Project 01: Employee Attrition Prediction

1.7 - Performance Measurements

Let's evaluate the performance metrics of training and testing dataset.

# compare the performance of our test-data with new predicted values

from sklearn.metrics import accuracy_score, confusion_matrix, classification_report

accuracy = accuracy_score(y_test, y_pred_lr)
confusion_mat = confusion_matrix(y_test, y_pred_lr)
classification = classification_report(y_test, y_pred_lr)

print('Accuracy: ', accuracy*100)
print(classification)
print(confusion_mat)
 Performance metrics of Logistic Regression
Fig: Performance metrics of Logistic Regression

Accuracy determines that whether the model correctly predicts the target variable (here it is attrition). We got 75% appx accuracy.

Precision indicates the percentage of correctly predicted positives out of the total predicted positives for this class.

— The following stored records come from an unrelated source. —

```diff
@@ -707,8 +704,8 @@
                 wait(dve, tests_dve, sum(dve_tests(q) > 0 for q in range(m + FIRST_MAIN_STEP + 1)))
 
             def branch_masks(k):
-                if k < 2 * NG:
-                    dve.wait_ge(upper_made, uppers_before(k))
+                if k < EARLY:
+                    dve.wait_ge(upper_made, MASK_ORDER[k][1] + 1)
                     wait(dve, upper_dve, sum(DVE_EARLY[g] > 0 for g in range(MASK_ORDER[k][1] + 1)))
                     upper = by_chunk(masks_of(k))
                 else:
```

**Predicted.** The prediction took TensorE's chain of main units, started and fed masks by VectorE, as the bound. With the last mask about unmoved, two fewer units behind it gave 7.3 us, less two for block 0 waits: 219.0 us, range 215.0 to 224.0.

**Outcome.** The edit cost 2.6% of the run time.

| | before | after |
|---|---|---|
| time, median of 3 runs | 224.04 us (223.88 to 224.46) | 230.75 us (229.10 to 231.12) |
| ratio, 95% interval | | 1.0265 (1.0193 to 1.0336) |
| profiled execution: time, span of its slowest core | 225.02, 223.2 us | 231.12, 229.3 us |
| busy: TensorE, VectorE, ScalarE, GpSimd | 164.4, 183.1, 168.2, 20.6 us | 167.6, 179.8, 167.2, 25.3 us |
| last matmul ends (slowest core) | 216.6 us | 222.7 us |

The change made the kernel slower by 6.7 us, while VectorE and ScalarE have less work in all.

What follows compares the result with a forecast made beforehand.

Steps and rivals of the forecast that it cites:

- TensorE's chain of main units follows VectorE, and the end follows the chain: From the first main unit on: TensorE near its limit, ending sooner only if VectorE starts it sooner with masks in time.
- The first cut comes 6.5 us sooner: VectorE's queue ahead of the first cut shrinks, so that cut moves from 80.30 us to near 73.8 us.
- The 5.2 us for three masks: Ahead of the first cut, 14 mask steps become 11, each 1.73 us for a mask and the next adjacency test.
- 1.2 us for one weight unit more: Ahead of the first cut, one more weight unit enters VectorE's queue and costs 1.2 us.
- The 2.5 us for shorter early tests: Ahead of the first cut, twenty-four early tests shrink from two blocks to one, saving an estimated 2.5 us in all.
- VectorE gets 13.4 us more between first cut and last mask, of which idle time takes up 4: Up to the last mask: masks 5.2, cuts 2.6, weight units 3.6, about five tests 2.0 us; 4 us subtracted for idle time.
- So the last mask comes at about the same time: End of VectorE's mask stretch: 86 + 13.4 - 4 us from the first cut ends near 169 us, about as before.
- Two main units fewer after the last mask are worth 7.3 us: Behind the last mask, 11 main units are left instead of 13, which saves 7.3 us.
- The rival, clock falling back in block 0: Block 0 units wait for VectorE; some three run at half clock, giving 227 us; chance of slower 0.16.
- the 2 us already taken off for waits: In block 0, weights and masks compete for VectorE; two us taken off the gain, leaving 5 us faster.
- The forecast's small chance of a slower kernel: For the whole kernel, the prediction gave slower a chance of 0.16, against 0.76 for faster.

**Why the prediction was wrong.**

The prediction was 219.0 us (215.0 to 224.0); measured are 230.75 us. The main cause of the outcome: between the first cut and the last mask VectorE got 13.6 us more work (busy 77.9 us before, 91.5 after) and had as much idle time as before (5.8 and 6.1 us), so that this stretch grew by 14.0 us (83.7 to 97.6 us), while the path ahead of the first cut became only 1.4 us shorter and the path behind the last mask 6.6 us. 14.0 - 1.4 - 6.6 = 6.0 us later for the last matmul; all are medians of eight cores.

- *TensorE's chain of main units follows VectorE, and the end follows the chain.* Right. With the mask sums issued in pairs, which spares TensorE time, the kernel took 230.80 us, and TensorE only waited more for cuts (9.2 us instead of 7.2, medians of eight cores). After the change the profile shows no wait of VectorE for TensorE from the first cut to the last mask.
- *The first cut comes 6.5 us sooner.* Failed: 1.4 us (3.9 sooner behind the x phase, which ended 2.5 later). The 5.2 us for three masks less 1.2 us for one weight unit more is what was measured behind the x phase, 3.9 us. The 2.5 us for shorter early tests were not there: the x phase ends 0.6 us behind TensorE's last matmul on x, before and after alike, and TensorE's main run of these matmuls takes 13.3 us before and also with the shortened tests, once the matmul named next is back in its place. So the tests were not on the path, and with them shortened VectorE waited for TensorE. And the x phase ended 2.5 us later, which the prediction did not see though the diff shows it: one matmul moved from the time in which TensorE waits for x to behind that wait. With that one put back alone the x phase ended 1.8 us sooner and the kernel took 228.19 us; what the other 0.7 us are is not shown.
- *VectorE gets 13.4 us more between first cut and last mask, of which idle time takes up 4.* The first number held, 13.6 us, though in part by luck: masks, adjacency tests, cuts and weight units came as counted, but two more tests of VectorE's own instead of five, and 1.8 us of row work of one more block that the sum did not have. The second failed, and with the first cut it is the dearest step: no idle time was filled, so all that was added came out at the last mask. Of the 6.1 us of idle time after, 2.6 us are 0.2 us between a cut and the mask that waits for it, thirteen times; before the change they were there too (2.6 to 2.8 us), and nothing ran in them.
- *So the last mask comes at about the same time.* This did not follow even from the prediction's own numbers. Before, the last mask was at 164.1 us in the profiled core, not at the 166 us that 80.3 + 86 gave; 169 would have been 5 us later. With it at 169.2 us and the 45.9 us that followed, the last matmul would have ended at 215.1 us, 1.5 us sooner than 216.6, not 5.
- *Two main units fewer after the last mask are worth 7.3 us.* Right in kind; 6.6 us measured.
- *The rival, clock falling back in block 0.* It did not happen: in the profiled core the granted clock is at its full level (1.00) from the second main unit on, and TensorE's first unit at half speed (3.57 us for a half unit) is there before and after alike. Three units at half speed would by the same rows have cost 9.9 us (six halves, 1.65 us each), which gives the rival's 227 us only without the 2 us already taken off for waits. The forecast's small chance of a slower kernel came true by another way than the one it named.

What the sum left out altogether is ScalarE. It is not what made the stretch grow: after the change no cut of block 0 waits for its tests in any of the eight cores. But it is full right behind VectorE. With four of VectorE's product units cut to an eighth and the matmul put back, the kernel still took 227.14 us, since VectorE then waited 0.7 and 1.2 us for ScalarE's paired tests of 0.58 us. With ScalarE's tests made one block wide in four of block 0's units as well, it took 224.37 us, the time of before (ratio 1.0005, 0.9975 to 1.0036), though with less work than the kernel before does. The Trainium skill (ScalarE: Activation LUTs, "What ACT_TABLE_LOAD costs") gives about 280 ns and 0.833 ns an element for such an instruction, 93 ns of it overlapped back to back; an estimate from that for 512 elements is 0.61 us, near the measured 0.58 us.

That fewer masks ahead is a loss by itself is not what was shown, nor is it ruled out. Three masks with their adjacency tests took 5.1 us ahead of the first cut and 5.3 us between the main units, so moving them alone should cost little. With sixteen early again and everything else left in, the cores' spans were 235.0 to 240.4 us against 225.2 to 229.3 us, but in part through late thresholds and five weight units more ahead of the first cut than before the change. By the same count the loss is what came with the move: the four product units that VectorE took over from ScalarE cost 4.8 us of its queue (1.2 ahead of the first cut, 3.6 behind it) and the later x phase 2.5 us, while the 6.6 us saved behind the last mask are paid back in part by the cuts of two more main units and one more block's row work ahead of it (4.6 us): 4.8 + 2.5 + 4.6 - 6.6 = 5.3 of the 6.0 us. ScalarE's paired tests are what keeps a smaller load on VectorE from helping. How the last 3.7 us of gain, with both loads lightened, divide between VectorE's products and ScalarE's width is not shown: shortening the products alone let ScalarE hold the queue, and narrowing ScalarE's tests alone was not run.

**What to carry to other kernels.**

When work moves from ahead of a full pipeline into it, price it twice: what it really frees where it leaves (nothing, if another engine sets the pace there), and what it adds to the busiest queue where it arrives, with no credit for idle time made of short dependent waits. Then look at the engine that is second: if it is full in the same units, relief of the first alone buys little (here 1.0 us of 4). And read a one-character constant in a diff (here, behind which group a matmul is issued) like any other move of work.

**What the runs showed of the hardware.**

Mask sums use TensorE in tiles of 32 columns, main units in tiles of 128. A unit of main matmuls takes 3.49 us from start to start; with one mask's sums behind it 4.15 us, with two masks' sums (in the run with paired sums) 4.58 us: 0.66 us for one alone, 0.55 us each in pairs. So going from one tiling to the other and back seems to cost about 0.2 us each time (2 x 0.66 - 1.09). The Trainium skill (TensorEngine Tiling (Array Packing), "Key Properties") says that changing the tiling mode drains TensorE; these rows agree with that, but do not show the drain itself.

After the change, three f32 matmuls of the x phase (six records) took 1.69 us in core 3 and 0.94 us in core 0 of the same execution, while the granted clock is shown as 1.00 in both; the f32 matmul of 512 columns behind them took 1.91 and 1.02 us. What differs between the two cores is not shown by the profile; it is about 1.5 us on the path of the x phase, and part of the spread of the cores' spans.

  • Precision for class 0 (Stayed): For class 0, 76% of the instances predicted as "Stayed" are actually "Stayed".
  • Precision for Class 1 (Left): For class 1, 74% of the instances predicted as "Left" are actually "Left".

Recall indicates the percentage of correctly predicted positives out of the actual positives for this class.

  • For class 0, 77% of the instances that are actually "Stayed" are correctly predicted by the model.
  • For class 1, 73% of the instances that are actually "Left" are correctly predicted by the model.

F1-Score is the harmonic mean of precision and recall, providing a single metric that balances both concerns.

  • F1-Score for Class 0 (Stayed): 0.76
  • F1-Score for Class 1 (Left): 0.73

Support is the number of actual occurrences of the class in the test set.

  • Support for Class 0 (Stayed): 7804
  • Support for Class 1 (Left): 7096

Confusion Matrix provides a summary of prediction results on a classification problem, showing the counts of actual versus predicted outcomes for each class.

  • True Positives (TP) for Class 0: 6006 (correctly predicted "Stayed")
  • True Negatives (TN) : 5155 (correctly predicted "Left")
  • False Positive (FP): 1941 predicted positive, but the actual outcome was negative (Type I error)
  • False Negative (FN): 1798 predicted negative, but the actual outcome was positive (Type II error).

Summary

The model has a balanced precision and recall for both classes, indicating it can predict both "Stayed" and "Left" with reasonable accuracy.

The model also performs slightly better in predicting employees who stayed (Class 0) than those who left (Class 1), but the difference is not large.

Given the accuracy and the balanced precision and recall scores, this logistic regression model performs reasonably well for predicting employee attrition.